Sono sdraiata sul letto a leggere un libro quando la porta della mia camera si apre. «Ehi, bambina mia.» La voce di mia madre mi fa alzare lo sguardo. «Tutto bene?»

«Oh, sì... Ehm, tu? Come stai?» Nonostante il suo tono di voce sia tranquillo, il suo colorito meno pallido e il suo sorriso mi sembri sincero, ho sempre paura che possa stare male.
«Non importa, ora sei tu a non stare bene e io devo fare la madre.»
«Ma cosa stai dicendo?» Corrugo la fronte e la fisso interdetta.
«Quello che hai capito. Come mai stai chiusa in camera da settimane ormai?»

Faccio spallucce. «Papà non vuole che esca e...» Lascio la frase a metà, perché ammettere che sto ubbidendo mi fa incazzare.

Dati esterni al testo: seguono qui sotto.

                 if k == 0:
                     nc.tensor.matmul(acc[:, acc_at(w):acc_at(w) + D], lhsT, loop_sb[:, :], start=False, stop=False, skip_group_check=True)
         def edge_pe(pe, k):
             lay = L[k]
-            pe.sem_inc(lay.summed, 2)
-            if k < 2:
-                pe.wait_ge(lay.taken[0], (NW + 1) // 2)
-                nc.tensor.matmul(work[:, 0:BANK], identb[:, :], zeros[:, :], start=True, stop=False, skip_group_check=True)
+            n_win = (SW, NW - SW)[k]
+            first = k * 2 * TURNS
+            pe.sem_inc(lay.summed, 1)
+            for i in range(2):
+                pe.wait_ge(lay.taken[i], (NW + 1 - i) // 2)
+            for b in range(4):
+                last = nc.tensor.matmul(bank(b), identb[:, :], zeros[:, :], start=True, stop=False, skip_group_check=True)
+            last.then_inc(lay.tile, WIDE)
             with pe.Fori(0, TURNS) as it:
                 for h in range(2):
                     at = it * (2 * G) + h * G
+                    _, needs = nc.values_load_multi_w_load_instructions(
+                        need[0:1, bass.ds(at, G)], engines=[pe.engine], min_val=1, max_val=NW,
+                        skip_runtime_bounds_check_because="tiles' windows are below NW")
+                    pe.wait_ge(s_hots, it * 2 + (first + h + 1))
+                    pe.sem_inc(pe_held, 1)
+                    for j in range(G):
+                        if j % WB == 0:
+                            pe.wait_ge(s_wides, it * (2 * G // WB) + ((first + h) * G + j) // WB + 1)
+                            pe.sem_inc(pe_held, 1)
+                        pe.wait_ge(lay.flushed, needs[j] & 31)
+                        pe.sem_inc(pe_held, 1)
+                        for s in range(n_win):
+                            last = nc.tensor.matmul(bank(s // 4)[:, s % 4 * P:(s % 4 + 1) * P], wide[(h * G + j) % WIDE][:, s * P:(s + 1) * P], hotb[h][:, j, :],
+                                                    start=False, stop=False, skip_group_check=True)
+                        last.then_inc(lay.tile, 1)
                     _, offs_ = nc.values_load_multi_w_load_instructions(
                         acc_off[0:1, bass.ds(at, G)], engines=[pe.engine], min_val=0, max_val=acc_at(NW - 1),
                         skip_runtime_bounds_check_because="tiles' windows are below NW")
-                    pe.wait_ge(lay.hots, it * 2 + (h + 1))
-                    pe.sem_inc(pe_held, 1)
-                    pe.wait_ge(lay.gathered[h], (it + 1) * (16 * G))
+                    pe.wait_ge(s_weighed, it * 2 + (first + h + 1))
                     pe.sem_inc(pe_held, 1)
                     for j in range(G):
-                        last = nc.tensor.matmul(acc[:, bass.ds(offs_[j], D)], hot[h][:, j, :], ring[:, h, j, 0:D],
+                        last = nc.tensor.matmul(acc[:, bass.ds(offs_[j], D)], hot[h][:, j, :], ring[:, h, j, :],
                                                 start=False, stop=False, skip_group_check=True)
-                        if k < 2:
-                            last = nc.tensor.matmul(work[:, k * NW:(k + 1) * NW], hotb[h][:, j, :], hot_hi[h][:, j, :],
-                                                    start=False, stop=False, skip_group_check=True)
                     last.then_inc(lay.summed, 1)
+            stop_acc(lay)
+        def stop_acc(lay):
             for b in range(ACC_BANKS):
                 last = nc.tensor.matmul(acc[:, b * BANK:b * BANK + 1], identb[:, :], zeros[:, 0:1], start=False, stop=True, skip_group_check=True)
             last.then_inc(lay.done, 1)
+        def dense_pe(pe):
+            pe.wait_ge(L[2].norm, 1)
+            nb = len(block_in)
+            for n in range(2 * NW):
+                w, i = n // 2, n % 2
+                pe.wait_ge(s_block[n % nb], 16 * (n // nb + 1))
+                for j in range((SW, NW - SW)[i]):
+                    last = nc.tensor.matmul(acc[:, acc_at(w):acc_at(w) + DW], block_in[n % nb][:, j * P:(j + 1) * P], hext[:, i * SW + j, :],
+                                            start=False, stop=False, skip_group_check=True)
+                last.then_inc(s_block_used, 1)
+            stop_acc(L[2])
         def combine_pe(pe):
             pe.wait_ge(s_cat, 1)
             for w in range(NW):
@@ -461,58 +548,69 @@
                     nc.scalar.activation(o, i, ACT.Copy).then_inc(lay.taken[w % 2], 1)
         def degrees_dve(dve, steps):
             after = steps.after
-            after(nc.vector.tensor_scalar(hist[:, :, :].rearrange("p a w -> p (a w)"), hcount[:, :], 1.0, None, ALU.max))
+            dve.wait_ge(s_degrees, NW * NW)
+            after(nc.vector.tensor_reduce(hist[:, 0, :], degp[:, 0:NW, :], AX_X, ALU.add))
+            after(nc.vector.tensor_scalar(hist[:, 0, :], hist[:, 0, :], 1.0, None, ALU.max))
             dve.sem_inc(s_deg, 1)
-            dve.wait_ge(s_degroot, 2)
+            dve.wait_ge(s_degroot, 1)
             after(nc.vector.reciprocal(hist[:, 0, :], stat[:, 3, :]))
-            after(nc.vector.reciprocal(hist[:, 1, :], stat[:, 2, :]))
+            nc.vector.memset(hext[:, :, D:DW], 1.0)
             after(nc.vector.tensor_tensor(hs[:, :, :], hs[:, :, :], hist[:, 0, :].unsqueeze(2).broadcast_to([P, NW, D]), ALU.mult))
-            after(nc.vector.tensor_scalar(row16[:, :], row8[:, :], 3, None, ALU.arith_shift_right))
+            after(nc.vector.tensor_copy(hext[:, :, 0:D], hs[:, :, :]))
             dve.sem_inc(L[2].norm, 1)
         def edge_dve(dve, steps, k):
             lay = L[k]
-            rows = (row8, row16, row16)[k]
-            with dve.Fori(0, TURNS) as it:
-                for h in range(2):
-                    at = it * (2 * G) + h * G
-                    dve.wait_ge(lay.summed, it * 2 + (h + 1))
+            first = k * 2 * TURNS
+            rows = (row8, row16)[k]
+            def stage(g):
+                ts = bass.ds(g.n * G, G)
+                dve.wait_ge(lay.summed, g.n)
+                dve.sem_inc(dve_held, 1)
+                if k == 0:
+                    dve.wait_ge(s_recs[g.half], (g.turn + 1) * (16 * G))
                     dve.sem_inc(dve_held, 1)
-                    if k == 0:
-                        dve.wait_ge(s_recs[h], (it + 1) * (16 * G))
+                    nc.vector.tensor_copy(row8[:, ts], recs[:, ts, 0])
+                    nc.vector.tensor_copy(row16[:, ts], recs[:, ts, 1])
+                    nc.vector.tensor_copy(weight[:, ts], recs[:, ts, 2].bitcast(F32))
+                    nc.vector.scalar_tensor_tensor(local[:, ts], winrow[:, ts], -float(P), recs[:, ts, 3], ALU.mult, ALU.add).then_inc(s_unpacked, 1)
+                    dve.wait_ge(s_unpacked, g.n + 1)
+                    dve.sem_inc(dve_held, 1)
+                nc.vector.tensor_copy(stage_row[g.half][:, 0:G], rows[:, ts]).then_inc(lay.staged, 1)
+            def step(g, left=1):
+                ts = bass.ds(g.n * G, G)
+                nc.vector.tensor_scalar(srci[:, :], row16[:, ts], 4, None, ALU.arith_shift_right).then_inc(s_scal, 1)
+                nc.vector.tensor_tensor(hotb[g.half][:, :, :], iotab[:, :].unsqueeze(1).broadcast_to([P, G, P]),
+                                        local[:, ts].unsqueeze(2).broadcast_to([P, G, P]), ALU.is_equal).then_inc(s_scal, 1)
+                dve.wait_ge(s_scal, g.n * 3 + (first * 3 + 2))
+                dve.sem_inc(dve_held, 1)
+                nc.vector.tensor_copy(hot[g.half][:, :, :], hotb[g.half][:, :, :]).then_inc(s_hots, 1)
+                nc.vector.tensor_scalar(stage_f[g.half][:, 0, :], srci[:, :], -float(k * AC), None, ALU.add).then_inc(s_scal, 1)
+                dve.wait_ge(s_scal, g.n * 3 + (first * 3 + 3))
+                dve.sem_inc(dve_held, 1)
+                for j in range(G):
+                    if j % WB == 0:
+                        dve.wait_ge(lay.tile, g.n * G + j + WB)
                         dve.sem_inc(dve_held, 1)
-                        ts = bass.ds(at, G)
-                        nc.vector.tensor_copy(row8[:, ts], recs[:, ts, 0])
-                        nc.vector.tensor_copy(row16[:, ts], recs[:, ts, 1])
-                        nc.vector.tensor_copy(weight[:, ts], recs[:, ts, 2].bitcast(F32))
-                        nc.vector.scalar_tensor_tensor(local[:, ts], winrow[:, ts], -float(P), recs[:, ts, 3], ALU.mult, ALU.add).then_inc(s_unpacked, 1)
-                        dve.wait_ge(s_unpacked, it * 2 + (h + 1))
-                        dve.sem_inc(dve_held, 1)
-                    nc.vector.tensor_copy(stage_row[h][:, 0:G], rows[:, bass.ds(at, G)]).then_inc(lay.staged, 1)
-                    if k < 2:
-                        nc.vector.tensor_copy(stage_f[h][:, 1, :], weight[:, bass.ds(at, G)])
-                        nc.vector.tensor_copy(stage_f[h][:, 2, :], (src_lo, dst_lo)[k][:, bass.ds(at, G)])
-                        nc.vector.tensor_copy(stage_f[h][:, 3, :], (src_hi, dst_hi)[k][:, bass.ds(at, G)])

«E?» Si siede accanto a me e mi accarezza fare materno la schiena. Realizzo solo adesso quanto mi sia mancata mia madre, la donna che ora è seduta accanto a me e non la persona che è nei momenti grigi. Mi sento egoista anche solo a pensarlo, ma è la verità.

«Non so, preferisco non farlo arrabbiare, sai...»
«Ti ha...» Non conclude la frase e io non riesco a mentirle.
«Solo uno schiaffo.»
«Oddio, tesoro.» Mi accarezza la guancia come a voler lenire il dolore che provo nell'anima per quel gesto che mi ha spezzata in due l'anima e il cuore.
«Non fa niente.»
«Hai smesso anche gli allenamenti?»
«Sì, ma non fa niente», ripeto più a me stessa che a lei.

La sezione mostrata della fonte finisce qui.